Iberoamerikaner Interkulturelles Zentrum geplant

Die indigene Kultur Südamerikas ist in Deutschland weitestgehend unbekannt. Daniel Tinolo Viduvich möchte das gerne ändern.

Marburg. Seit 16 Jahren lebt der gebürtige Peruaner in Deutschland. Schon lange wünscht er sich, dass es eine Einrichtung für lateinamerikanische Menschen gibt, in der sie sich treffen und gemeinsam Kunst oder Musik machen können. Als er davon hörte, dass im Gebäude des Radiosenders „Radio Unerhört“ Räume leer stehen, fasste er einen Entschluss.

Mit dem „Verein Iberoamerikanische Studenten“, den er vor fünf Jahren mit gegründet hat, möchte er in den Räumlichkeiten, die sich der Verein mit der Waggonhalle teilt, ein interkulturelles Zentrum einrichten. Unter dem Namen „Intiwasi“ (Deutsch: Haus der Sonne) sollen dort nicht nur Menschen aus Südamerika, Spanien oder Portugal zusammen kommen, sondern auch aus Deutschland und aus den verschiedensten Kulturen weltweit.

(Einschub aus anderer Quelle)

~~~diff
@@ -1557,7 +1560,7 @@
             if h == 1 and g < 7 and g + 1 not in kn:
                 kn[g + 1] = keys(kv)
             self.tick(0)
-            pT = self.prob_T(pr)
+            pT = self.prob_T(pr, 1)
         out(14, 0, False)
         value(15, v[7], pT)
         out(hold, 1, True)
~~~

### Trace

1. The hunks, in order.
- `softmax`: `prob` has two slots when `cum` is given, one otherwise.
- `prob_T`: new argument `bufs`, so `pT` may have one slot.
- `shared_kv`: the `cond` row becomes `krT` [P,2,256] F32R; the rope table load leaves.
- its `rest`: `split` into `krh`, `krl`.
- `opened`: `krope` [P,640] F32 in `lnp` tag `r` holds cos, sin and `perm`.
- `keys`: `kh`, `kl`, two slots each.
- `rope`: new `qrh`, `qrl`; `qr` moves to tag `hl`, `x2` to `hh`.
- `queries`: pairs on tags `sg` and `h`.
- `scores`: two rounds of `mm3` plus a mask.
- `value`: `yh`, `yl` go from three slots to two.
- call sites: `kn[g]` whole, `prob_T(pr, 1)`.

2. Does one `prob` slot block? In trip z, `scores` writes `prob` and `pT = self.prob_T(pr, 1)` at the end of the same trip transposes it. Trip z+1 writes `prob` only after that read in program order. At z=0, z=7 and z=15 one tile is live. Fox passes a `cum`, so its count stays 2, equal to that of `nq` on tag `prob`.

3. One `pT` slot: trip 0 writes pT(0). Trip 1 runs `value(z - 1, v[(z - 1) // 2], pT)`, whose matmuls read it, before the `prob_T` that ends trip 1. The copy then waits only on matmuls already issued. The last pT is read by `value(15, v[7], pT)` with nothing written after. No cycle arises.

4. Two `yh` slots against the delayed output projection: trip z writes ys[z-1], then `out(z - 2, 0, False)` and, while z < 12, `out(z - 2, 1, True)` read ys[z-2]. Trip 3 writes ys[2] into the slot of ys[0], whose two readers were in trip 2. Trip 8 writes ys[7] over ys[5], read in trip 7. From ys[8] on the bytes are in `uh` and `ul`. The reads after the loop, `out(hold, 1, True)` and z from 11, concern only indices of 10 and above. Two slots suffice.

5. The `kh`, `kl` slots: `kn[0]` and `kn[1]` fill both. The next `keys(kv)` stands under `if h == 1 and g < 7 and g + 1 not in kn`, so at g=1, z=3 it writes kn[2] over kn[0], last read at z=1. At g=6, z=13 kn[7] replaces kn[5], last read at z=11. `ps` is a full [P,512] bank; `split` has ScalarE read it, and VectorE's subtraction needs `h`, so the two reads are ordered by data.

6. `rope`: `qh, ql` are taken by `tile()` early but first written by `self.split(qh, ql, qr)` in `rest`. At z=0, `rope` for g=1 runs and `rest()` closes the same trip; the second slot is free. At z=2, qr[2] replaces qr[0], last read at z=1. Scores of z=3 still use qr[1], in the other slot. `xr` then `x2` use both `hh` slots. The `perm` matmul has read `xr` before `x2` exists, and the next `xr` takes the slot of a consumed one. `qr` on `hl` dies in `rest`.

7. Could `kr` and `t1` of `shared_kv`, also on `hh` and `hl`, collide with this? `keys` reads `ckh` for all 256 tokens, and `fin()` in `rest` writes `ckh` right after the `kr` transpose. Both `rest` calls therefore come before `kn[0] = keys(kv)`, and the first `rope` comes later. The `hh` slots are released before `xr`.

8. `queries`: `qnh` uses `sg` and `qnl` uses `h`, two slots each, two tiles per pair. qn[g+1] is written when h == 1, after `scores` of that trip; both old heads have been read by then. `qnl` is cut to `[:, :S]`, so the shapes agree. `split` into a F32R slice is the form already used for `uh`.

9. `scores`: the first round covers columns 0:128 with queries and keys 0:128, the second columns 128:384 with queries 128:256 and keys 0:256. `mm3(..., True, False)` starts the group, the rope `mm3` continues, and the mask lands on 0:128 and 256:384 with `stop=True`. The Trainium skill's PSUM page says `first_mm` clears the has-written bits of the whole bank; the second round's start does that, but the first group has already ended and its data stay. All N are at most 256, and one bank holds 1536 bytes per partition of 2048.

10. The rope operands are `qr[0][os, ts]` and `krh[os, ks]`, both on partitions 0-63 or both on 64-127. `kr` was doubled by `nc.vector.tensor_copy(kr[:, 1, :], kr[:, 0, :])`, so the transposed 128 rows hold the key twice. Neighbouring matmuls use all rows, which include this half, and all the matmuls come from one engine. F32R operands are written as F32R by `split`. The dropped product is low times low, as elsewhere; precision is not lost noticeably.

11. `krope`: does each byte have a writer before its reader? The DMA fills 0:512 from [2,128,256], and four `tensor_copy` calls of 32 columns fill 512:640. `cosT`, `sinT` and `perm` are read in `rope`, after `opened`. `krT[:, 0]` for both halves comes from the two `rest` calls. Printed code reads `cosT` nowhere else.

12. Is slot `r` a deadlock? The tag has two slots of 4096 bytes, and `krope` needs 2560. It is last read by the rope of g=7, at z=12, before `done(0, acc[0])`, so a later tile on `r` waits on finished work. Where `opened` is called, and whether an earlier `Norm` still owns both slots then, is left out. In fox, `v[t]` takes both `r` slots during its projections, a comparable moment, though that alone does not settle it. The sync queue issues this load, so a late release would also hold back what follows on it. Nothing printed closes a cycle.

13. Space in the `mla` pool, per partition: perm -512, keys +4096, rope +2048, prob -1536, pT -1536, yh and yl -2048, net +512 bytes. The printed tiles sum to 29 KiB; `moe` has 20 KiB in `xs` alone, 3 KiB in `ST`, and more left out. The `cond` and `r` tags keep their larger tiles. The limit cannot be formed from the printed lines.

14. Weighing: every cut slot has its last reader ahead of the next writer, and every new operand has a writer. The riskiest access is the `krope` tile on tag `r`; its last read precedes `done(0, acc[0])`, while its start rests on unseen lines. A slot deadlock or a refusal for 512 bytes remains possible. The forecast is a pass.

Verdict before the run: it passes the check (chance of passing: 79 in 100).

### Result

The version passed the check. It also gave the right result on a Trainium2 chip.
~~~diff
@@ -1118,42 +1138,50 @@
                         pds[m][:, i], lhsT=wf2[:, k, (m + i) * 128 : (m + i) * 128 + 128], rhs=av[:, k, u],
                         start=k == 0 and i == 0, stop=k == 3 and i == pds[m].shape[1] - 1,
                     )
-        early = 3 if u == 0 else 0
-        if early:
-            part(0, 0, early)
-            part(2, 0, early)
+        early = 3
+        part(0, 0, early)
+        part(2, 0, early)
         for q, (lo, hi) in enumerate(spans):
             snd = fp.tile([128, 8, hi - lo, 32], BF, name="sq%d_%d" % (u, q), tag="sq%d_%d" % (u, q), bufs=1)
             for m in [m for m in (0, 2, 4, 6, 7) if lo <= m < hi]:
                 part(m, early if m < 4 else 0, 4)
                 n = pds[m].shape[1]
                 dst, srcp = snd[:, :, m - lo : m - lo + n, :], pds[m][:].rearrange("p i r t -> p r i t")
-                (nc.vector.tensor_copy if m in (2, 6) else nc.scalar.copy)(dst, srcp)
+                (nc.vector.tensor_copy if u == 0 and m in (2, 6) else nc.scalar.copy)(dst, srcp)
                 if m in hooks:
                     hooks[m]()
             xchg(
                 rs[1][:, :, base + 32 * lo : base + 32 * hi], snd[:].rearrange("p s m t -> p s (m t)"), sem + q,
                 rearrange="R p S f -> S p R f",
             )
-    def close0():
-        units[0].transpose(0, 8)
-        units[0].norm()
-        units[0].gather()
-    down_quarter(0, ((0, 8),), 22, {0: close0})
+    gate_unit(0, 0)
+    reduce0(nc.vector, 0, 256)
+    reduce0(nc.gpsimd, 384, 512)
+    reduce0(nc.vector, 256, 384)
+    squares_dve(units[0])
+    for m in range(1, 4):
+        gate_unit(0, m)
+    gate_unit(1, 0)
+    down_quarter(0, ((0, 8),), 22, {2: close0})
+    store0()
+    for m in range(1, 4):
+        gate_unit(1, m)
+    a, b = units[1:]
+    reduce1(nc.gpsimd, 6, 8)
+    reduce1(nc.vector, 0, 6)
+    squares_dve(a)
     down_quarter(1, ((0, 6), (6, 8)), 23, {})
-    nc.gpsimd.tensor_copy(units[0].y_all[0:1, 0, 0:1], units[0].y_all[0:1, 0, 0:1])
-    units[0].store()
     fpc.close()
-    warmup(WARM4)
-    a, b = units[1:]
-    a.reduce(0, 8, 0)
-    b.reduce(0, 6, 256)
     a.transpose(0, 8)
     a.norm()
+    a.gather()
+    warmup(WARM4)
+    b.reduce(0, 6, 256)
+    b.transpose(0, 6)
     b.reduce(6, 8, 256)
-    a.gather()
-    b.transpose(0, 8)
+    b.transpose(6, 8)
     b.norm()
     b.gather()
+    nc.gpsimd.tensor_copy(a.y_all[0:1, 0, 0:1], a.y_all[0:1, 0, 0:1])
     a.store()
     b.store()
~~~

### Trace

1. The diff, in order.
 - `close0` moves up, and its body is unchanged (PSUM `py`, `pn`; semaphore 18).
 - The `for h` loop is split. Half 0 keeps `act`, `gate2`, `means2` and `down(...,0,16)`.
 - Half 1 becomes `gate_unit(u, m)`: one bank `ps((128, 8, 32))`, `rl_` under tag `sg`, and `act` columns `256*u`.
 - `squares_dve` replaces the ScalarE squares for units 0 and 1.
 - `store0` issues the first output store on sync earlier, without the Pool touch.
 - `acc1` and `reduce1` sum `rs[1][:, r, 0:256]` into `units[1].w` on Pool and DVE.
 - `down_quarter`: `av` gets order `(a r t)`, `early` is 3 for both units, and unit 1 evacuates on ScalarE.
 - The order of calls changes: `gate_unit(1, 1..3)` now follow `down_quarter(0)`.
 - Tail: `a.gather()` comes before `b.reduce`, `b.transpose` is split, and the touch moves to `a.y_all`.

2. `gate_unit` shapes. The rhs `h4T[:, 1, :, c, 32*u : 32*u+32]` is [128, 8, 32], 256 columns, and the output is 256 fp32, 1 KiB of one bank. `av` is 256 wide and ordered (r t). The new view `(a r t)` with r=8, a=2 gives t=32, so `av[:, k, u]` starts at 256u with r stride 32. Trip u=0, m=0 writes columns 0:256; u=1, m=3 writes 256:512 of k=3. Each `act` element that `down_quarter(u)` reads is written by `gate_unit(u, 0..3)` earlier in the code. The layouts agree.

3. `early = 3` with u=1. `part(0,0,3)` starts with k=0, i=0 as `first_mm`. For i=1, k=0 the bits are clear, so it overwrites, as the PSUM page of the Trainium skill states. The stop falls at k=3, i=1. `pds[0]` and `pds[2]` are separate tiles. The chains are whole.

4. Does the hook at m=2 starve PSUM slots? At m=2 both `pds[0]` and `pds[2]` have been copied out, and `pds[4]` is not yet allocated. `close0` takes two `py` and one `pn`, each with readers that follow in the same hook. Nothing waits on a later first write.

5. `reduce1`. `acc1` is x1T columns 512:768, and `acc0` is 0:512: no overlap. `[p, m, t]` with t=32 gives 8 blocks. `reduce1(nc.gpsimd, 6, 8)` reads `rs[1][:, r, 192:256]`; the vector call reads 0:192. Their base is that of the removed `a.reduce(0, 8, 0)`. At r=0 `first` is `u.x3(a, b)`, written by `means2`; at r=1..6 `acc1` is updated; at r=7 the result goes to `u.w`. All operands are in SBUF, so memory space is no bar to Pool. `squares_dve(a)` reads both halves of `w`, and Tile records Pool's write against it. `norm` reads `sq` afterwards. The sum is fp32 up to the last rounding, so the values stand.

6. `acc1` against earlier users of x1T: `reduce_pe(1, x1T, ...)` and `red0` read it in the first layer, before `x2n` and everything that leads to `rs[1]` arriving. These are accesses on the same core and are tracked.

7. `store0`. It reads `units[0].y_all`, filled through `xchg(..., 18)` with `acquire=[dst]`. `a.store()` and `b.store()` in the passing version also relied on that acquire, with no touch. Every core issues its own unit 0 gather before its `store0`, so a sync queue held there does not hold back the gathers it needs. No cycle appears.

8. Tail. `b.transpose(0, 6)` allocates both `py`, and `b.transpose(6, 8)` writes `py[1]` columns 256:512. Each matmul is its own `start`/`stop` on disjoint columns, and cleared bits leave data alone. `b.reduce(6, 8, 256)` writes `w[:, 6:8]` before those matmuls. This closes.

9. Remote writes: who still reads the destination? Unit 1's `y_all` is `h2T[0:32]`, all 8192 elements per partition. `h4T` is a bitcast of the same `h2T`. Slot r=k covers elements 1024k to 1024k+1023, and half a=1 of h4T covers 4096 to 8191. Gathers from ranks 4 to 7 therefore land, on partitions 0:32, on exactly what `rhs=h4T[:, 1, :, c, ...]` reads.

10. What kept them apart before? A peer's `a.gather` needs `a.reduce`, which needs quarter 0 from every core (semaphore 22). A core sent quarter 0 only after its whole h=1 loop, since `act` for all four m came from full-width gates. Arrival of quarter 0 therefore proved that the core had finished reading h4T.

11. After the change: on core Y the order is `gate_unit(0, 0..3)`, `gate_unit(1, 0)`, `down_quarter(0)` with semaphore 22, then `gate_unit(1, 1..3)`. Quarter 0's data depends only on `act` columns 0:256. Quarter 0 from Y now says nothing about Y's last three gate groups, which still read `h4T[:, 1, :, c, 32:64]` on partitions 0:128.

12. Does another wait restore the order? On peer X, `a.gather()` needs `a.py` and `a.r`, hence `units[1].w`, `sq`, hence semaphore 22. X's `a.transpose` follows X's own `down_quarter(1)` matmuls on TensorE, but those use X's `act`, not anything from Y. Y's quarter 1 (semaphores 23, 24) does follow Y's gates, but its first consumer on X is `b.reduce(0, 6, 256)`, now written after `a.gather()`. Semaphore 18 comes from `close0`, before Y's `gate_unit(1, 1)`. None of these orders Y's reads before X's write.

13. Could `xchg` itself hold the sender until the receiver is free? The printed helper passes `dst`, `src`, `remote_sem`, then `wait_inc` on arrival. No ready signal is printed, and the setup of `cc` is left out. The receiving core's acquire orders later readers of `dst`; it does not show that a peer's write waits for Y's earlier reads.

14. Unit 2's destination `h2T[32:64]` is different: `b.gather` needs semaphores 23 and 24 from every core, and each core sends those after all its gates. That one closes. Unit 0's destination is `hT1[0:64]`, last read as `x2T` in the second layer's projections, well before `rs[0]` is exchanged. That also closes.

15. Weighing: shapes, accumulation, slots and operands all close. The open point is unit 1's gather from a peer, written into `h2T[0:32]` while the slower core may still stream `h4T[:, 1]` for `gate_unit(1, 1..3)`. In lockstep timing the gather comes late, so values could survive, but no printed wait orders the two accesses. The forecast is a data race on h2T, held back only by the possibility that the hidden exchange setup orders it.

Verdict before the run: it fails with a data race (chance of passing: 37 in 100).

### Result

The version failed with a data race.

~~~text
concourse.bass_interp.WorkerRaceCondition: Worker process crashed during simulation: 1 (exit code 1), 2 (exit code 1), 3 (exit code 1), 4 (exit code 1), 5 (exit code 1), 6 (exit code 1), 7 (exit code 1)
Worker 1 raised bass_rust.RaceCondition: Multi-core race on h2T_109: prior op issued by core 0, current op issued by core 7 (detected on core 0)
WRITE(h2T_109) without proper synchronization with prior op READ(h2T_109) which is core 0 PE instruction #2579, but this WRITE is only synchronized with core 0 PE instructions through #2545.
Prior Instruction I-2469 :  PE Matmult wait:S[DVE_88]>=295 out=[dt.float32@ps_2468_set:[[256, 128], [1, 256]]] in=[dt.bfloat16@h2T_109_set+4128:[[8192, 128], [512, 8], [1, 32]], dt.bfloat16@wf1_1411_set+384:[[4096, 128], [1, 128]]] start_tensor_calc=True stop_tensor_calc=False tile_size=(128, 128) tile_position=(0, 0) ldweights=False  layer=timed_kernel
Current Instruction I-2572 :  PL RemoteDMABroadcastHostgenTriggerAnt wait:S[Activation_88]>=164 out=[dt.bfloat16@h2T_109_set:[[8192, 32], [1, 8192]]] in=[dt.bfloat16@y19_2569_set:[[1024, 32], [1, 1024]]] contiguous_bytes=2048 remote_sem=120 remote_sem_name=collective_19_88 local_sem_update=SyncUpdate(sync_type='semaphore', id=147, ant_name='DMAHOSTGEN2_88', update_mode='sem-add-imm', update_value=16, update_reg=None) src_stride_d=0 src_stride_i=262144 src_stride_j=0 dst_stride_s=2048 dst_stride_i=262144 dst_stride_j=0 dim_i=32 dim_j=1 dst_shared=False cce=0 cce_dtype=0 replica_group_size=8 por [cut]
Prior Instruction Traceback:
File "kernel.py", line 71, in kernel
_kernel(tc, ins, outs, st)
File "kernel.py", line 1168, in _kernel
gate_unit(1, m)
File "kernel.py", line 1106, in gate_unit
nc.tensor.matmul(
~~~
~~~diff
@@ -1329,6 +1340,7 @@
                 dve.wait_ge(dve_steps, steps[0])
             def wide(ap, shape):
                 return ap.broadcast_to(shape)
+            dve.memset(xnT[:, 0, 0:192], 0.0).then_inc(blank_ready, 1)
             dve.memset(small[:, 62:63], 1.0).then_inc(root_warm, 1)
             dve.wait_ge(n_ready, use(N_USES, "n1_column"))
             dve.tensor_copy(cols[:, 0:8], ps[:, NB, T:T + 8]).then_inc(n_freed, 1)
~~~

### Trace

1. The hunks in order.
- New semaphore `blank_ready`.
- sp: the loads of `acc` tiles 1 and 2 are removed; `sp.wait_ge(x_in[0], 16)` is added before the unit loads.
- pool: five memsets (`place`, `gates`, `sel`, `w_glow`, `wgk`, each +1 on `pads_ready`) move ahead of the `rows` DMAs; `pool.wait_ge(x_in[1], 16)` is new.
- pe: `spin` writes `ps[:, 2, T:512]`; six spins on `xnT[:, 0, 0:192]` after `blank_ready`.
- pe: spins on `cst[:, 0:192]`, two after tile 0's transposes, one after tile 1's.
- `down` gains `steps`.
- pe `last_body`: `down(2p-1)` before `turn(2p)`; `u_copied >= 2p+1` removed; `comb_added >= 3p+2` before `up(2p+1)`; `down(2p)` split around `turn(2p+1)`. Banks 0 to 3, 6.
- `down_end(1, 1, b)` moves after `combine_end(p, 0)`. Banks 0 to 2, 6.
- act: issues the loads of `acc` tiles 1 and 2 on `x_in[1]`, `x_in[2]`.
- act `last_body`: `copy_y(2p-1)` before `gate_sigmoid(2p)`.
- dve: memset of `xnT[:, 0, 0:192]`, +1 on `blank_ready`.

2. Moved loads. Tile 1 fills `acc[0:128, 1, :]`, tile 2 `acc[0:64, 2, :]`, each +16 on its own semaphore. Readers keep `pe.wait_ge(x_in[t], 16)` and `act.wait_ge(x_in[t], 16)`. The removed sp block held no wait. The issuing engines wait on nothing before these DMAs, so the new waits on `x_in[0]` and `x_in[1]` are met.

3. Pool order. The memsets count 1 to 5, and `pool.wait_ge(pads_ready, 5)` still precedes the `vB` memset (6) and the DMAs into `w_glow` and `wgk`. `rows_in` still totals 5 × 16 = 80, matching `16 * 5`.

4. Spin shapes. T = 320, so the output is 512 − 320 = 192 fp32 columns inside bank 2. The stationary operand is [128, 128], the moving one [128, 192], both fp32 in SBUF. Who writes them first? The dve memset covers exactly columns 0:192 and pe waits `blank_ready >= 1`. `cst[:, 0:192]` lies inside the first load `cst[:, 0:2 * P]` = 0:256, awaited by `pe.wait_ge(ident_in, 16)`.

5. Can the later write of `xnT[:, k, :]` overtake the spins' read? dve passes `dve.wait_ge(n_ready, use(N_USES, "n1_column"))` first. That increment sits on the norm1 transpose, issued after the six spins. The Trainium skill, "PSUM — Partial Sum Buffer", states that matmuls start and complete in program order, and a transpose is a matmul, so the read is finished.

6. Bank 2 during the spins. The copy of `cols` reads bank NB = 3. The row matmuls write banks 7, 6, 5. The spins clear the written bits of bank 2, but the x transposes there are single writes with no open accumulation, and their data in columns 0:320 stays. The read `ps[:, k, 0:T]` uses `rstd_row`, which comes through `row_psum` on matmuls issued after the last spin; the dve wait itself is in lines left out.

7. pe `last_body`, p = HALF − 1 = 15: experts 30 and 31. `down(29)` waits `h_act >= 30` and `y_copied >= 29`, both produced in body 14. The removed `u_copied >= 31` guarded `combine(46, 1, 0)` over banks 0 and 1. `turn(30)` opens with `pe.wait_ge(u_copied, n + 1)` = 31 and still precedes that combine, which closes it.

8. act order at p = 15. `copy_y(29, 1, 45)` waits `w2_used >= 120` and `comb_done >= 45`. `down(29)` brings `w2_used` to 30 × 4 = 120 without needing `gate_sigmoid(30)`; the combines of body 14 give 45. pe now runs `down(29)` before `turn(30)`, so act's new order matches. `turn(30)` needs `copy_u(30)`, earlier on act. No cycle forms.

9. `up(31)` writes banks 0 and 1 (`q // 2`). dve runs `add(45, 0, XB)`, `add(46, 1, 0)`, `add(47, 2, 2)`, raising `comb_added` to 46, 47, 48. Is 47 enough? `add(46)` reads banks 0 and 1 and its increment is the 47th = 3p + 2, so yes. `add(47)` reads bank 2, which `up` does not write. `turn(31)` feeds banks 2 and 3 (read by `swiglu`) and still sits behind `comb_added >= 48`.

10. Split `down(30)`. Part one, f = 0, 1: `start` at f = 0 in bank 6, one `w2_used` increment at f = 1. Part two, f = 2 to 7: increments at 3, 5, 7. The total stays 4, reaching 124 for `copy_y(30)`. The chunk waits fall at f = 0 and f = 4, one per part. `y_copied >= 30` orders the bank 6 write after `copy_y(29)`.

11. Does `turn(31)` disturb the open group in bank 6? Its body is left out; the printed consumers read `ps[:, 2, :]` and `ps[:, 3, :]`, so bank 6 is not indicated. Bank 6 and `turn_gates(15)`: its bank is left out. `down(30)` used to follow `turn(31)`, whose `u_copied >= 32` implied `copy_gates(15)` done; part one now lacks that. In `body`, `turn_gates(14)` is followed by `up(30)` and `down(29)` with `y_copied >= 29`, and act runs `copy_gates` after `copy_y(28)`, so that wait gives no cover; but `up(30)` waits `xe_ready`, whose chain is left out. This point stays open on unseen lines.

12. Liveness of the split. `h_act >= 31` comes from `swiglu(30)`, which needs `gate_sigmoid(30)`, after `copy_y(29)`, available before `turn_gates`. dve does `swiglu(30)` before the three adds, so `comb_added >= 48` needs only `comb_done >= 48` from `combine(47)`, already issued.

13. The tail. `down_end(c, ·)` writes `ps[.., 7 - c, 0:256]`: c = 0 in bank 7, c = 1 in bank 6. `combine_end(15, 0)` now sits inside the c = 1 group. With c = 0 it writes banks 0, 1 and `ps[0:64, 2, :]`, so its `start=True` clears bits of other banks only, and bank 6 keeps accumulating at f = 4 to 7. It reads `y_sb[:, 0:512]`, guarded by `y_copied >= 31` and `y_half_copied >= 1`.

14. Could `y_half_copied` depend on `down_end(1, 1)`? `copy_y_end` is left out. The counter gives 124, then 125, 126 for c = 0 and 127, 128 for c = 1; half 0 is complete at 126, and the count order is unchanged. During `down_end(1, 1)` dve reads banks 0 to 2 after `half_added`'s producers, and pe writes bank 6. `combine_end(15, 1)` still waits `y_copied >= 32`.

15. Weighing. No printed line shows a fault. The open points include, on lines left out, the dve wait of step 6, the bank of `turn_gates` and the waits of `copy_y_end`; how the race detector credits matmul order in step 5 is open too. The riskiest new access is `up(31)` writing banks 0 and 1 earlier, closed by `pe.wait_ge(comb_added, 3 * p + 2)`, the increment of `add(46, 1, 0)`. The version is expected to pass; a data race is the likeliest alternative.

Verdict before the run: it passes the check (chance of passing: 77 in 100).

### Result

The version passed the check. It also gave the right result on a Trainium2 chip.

„Es geht um Integration und Kommunikation“, sagt Tinoco Viduvich. Er berichtet von einem großen Interesse, das bereits bestünde. Viele Menschen würden gerne gemeinsame Aktivitäten machen, hätten aber bisher keinen Ort dafür. Daher sollen in dem neuen Zentrum verschiedene Kurse stattfinden, wie etwa Salsa, Bauchtanz, ein politischer Stammtisch oder indigenes Laternenbasteln. Außerdem hofft er, dass allen Kindern unter acht Jahren kostenlose Sprachkurse in Spanisch und Portugiesisch angeboten werden können.

Die offizielle Eröffnung sei für den Mai geplant, so Tinoco Viduvich. Bis dahin sollen die Räumlichkeiten komplett renoviert sein.

Gemeinsam mit „Radio Unerhört“, Greenpeace Marburg, dem Verein „Kulturhorizonte“, dem Magistrat, dem Kulturamt und dem Ausländerbeirat werde es ein Fest geben, bei dem unter anderem Oberbürgermeister Egon Vaupel (SPD) anwesend sein soll. „Wichtig ist die Unterstützung des Ausländerbeirats“ betont Tinoco Viduvich, „ohne die wäre das Ganze gar nicht möglich gewesen“.

Doch schon am Osterwochenende wurden die Räumlichkeiten mit einem indigenen Osterfest zur Einweihung des „Haus der Sonne“ genutzt. Am Samstagabend gab es ein Konzert von insgesamt vier Musikgruppen, das laut dem Veranstalter sehr gut besucht war. „Mit so viel Andrang habe ich gar nicht gerechnet“, freute er sich im Gespräch mit der OP.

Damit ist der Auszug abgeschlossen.